Possible memory leak, processes not clearing from RAM

iops · November 19, 2019, 6:27am

Been running a node for a few months now, I’ve seen some strange behaviour on 0.25.1.
I see huge spikes in memory with one or two processes usually not being killed. Not sure if this is normal behaviour?

My normal RAM usage sits at around 4GB, with storj running for more than 24 hours or so that increases to 12GB. I can’t find anything out of the ordinary in the logs.

When I restart the container usage returns to normal. Not sure if anyone else is seeing this?

Edit: Not sure how visible the attachment is, here’s an imgur link Storj 0.25.1 memory - Album on Imgur
Edit2: I’ve also tried removing the container and re-adding it, no luck.

Alexey · November 19, 2019, 10:44pm

Hello @iops,
Welcome to the forum!

Please, show results of this command:

docker stats

iops · November 20, 2019, 4:17am

Thanks, good to be here - looking forward to things to come with Storj!
Output as follows.

CONTAINER ID        NAME                CPU %               MEM USAGE / LIMIT   MEM %               NET I/O             BLOCK I/O           PIDS
4f80fbaeb71b        storagenode         0.92%               2GiB / 15.55GiB     12.87%              12.5GB / 1.58GB     56.3MB / 0B         123

Not sure if the container caches/buffers? It’s definitely spawning a lot of PIDs. I haven’t set any limits for it yet.

Alexey · November 20, 2019, 8:54am

Here you can see a real resources usage by the storagenode container.

iops · November 20, 2019, 2:46pm

Interesting, thanks. I’ll keep an eye on things to see how they go.
I’ve also misread htop stats, wasn’t aware it combined cached memory there, so not really using that much.

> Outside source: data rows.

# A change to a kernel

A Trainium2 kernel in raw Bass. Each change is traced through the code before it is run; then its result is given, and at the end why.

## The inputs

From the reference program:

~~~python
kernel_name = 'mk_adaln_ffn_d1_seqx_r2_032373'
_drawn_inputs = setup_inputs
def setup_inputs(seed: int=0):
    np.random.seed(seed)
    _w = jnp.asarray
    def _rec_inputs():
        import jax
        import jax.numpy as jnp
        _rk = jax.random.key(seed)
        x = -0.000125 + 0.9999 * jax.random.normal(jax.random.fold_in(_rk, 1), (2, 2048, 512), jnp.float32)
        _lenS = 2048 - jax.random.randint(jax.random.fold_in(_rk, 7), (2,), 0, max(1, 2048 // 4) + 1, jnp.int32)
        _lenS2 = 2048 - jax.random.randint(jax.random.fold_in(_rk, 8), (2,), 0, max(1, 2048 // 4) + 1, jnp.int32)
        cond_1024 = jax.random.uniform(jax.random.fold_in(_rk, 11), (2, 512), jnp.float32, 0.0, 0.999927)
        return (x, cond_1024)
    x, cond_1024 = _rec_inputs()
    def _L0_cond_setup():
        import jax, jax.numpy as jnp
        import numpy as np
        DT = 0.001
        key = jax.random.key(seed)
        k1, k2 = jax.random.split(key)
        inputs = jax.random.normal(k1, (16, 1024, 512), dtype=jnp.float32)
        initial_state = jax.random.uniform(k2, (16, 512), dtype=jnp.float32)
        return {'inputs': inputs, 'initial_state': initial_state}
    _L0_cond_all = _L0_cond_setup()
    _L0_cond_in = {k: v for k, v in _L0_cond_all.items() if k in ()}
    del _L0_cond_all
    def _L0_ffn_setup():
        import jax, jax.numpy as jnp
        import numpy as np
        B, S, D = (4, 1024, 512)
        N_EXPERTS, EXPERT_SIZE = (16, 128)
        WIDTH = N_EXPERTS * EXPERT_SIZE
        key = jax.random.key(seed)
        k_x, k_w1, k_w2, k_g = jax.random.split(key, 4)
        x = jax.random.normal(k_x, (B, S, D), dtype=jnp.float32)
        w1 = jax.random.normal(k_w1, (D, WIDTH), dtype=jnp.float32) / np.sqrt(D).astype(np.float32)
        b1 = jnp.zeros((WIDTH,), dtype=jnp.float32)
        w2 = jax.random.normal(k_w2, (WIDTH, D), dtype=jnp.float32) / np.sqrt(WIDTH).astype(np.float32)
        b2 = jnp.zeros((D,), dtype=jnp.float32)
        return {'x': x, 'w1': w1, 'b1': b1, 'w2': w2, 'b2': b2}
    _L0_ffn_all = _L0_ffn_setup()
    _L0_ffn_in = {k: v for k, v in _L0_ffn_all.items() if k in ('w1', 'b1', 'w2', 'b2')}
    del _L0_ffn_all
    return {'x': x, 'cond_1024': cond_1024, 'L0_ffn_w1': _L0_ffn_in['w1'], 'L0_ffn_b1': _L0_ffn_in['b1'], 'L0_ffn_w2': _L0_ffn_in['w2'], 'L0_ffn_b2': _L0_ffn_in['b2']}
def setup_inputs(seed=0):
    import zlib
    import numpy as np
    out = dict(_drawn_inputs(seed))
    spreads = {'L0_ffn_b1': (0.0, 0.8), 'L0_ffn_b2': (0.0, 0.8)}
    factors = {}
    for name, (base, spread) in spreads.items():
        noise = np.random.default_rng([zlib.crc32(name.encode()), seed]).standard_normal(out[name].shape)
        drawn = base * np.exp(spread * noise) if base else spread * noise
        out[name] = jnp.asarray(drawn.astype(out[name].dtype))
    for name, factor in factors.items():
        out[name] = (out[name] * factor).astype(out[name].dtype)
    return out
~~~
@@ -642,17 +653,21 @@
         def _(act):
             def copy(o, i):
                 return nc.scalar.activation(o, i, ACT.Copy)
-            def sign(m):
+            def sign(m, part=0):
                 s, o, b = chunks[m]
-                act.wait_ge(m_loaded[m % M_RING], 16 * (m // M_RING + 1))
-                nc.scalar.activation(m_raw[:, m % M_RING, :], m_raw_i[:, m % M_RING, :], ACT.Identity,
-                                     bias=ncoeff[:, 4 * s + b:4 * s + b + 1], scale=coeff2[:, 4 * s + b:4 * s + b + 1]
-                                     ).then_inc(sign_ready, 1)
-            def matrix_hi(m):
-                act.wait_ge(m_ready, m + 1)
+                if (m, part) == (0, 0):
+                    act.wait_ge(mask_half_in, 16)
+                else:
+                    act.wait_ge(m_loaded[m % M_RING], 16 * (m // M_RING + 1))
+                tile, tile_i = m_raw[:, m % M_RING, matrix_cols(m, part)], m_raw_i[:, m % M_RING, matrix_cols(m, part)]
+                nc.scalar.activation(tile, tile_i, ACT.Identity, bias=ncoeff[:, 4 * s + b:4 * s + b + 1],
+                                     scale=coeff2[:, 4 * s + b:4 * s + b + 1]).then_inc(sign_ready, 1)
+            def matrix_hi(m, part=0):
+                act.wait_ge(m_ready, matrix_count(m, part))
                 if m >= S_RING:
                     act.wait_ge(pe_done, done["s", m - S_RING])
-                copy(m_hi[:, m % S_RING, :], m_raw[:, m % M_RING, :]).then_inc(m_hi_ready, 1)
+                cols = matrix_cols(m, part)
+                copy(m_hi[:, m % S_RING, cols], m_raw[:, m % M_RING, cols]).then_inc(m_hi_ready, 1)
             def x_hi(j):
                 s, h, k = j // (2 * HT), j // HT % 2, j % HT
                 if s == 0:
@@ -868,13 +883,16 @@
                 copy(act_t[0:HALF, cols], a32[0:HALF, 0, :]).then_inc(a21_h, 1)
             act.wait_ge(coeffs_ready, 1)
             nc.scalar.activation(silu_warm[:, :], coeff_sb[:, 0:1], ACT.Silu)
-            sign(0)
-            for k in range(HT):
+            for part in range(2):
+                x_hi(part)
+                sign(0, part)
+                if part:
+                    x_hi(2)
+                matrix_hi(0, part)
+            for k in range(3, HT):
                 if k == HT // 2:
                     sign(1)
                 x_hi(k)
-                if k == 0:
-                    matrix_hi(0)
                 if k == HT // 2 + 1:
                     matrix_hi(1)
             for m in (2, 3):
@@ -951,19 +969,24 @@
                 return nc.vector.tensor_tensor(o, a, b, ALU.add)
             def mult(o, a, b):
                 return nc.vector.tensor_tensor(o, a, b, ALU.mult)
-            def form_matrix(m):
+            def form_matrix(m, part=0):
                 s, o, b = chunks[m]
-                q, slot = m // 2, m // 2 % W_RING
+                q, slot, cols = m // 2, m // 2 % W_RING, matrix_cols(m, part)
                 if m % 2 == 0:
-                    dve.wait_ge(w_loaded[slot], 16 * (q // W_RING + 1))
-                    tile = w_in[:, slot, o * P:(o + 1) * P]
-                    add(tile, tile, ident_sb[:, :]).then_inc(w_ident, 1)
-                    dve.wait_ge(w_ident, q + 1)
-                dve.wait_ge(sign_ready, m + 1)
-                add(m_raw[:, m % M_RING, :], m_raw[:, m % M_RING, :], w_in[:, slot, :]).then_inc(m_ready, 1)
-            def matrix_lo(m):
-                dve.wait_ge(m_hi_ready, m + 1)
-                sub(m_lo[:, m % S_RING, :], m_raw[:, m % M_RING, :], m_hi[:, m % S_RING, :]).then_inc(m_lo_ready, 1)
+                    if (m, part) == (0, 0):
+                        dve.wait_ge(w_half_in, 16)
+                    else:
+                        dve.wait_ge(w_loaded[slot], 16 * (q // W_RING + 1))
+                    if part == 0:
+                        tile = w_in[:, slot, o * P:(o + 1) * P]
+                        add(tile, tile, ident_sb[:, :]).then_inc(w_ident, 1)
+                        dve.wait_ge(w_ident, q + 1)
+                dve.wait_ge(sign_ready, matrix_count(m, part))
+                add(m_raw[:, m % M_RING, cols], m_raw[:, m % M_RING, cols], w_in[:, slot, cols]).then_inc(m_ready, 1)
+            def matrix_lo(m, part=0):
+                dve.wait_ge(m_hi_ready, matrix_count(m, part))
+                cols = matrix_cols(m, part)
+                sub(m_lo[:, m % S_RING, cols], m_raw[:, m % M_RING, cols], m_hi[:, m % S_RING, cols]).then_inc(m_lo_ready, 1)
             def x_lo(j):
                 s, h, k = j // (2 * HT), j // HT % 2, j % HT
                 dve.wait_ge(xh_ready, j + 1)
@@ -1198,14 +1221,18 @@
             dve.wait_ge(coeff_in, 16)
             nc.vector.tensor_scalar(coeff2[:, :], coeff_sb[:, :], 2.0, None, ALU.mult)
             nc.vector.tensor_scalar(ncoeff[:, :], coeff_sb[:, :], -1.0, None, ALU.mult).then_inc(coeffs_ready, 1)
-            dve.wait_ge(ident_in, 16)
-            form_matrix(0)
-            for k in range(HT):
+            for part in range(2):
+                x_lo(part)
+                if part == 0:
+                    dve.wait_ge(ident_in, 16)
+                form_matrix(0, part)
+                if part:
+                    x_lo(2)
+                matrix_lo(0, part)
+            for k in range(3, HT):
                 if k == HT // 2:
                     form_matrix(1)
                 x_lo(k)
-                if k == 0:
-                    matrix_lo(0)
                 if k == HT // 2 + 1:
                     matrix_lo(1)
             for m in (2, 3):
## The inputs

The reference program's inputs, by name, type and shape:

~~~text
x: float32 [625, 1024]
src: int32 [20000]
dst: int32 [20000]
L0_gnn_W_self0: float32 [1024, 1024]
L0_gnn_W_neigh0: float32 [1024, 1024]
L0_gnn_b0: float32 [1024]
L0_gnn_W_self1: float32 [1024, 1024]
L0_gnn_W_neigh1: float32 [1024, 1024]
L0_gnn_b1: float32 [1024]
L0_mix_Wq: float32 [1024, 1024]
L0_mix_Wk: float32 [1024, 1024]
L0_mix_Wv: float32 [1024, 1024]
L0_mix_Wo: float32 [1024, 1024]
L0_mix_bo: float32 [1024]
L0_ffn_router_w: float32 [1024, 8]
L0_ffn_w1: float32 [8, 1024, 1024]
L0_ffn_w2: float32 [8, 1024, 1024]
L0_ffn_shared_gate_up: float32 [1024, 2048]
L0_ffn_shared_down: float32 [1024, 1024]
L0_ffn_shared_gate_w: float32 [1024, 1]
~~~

iops · November 21, 2019, 2:25pm

Been watching this quite closely, memory isn’t really an issue but I have picked up that there are a lot of PIDs being spawned that aren’t going away.

My current setup is running the Docker container on my Docker host, NFS mount to a NAS disk. With storj running I can’t seem to run a Plex stream locally, although my LAN throughput doesn’t seem to be hurting. Stopping the storj container takes about 10 mins.

Alexey · November 21, 2019, 11:01pm

Please, avoid such setups, they do not supported. Also, the latency will kill the ability of your node to beat competitors in race for pieces.
Better to run the storagenode directly on your NAS, if it’s able to run a docker

iops · November 25, 2019, 8:55am

Moving away from NFS has solved this, is there documentation on this anywhere?
Also interesting that this has only been an issue since 0.25.1.

cdhowie · November 25, 2019, 5:49pm

In particular, SQLite has documentation that they don’t support accessing databases over a network share. This can corrupt the database.

SQLite depends on the underlying filesystem to do locking as the documentation says it will. But some filesystems contain bugs in their locking logic such that the locks do not always behave as advertised. This is especially true of network filesystems and NFS in particular. If SQLite is used on a filesystem where the locking primitives contain bugs, and if two or more threads or processes try to access the same database at the same time, then database corruption might result.